I took an acetate-wrapped card from my breast pocket and laid it on the counter.

“You know,” he said, “when you talked about finding the Chalmers Mustard card in that schmuck Santangelo’s apartment, I wanted to ask whatever became of it, whether you or Wendy wound up with it. But it didn’t seem like the right time or place.”

“Probably not.”

“So you want to sell it? ‘A Stand-up Triple!’—right? That’s one of the later ones, so it’s worth a few bucks. What do you want for it?”

“Take a closer look, Mr. Stoppelgard.”

“Jesus Christ,” he said. “ ‘That Home Run Swing.’ Card #40. This is the key card of the whole set.
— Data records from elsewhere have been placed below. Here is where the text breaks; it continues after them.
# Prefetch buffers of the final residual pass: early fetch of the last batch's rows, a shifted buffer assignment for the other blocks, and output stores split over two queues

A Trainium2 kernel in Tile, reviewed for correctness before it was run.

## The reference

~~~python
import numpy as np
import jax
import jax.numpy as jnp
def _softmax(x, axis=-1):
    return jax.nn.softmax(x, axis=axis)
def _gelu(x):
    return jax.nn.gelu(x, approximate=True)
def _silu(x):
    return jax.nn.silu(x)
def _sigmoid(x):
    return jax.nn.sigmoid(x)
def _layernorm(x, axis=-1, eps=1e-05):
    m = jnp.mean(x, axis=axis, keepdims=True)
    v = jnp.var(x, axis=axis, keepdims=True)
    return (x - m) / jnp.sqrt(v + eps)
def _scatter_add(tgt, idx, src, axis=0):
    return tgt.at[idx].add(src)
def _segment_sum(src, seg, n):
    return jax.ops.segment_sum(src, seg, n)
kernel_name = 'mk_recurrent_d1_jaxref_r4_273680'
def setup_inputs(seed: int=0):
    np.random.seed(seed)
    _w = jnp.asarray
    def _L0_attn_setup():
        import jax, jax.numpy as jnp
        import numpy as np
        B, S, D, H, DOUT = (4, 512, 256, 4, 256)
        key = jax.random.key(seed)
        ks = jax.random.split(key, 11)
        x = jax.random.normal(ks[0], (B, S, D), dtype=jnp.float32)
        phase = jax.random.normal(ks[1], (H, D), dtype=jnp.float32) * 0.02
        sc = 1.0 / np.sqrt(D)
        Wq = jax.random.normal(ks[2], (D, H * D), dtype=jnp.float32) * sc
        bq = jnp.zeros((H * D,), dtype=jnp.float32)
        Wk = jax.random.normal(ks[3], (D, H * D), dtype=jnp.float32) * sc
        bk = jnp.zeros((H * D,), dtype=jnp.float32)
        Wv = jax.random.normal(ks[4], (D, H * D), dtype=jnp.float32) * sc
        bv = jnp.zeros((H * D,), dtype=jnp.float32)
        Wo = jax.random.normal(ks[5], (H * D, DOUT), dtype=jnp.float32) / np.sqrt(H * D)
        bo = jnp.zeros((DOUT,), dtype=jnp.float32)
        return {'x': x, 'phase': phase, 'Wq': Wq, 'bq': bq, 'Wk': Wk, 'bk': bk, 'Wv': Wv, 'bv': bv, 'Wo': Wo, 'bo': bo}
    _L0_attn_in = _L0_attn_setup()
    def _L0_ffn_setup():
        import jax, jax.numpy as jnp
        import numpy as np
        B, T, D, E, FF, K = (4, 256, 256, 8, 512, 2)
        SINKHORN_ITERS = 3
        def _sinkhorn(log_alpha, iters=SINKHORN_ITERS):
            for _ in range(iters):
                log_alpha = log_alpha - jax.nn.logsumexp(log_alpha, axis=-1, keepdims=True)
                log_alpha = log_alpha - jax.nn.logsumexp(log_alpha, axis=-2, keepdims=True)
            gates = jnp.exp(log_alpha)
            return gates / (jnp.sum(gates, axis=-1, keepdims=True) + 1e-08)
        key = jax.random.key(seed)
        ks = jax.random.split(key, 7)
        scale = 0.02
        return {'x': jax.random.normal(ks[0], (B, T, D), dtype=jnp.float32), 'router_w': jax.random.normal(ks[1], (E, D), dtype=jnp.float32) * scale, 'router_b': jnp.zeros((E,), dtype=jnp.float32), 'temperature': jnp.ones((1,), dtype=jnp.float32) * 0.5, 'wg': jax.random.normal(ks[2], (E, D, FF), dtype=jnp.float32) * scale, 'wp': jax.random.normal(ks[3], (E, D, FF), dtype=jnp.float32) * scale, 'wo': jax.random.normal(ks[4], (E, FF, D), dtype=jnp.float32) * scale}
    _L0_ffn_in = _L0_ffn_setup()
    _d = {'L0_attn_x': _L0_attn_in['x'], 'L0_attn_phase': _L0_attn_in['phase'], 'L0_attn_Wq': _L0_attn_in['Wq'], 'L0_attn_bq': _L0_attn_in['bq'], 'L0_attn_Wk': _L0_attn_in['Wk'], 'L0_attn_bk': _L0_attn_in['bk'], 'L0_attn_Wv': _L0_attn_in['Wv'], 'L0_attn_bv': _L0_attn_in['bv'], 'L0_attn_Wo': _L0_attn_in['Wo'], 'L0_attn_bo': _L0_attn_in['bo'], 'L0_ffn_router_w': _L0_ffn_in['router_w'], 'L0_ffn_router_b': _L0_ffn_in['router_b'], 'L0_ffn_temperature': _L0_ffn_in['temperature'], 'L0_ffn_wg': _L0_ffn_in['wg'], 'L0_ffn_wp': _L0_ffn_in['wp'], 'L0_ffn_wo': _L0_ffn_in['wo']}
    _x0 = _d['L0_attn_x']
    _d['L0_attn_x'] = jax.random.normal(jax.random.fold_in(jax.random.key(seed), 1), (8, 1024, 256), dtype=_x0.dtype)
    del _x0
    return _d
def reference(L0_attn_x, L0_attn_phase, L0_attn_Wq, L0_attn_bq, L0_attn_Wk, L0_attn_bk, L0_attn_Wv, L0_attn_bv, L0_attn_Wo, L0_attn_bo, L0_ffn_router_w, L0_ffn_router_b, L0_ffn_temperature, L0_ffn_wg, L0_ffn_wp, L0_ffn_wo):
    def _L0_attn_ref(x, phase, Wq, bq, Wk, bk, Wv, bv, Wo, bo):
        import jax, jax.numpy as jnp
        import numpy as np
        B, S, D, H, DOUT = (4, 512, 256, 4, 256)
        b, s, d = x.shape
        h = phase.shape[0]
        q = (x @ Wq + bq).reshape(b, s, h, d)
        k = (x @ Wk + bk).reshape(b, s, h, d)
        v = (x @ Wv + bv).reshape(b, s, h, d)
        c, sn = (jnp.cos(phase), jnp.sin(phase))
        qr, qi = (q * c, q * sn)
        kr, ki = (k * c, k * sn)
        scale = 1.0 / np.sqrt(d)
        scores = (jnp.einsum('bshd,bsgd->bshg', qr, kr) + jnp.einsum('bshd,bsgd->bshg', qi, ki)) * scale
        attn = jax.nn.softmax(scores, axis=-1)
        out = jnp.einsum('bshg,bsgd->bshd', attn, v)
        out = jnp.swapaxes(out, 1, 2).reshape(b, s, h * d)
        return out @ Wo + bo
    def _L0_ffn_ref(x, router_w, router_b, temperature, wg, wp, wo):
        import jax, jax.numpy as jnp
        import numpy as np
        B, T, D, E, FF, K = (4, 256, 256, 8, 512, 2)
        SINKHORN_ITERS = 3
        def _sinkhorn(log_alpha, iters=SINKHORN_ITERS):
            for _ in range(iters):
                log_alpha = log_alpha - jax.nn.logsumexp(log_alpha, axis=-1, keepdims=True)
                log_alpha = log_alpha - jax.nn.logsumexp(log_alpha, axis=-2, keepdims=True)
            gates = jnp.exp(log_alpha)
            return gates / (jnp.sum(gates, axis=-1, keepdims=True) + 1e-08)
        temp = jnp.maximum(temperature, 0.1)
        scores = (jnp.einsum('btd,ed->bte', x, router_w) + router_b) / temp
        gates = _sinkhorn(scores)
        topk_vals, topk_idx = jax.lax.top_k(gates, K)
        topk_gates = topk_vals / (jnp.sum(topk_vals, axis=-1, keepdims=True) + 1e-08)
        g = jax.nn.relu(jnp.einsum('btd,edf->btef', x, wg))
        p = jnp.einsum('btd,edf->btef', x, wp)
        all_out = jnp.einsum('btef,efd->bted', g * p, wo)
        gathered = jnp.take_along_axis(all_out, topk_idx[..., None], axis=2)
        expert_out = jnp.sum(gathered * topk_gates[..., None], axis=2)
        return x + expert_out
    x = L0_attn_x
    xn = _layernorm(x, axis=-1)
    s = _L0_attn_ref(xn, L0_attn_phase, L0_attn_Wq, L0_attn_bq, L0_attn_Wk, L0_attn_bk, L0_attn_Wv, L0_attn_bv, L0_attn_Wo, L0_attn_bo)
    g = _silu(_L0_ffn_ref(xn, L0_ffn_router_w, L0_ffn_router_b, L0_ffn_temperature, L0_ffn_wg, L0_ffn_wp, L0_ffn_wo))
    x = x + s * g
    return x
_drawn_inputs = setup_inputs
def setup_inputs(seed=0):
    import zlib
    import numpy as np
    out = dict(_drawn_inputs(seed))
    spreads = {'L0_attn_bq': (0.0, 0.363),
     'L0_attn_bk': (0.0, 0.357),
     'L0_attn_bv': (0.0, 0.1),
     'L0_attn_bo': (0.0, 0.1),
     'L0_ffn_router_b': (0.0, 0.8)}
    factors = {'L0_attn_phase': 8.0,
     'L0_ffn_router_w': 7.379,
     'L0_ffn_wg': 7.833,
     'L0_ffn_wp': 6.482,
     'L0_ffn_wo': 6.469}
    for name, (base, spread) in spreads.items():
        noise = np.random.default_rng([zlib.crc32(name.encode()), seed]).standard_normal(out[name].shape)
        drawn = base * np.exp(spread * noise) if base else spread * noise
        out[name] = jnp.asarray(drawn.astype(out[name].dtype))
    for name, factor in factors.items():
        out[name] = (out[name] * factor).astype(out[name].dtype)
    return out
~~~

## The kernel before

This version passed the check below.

Where the hell did you get this?” Even as I was plucking the card from his fingers, light dawned. “I’ll be a son of a bitch,” he said. “You got Marty’s cards!”

“It looks that way,” I admitted. “So now all you have to do is draw up that lease we talked about, the one that gives me a thirty-year extension at the current rent.”

“Shit.”

“What’s the matter?”

“Oh, hell. This is embarrassing, all right? I sold the building.”

“What?”

“When you’re in the real estate game,” he said, “you don’t marry buildings, you just buy and sell them. Anything’s on the block if the price is right. A few days ago I got an offer that was too good to turn down. So I took it.”

“But—”

“You should be getting a notice in the mail, where to send the check every month and like that. Your new landlord’s something called Poulson Realty. They’ll be in touch.”

“I hope they like baseball cards.”

“Maybe they won’t even notice the lease is ready to expire,” he said, which didn’t strike me as very likely. “Or maybe they’ll give you a break in order to keep the space rented to somebody reliable. Of course, the way they came to me and sought out the building, my guess is they want the space for their own purposes. But you’re a resourceful guy. You can work something out.”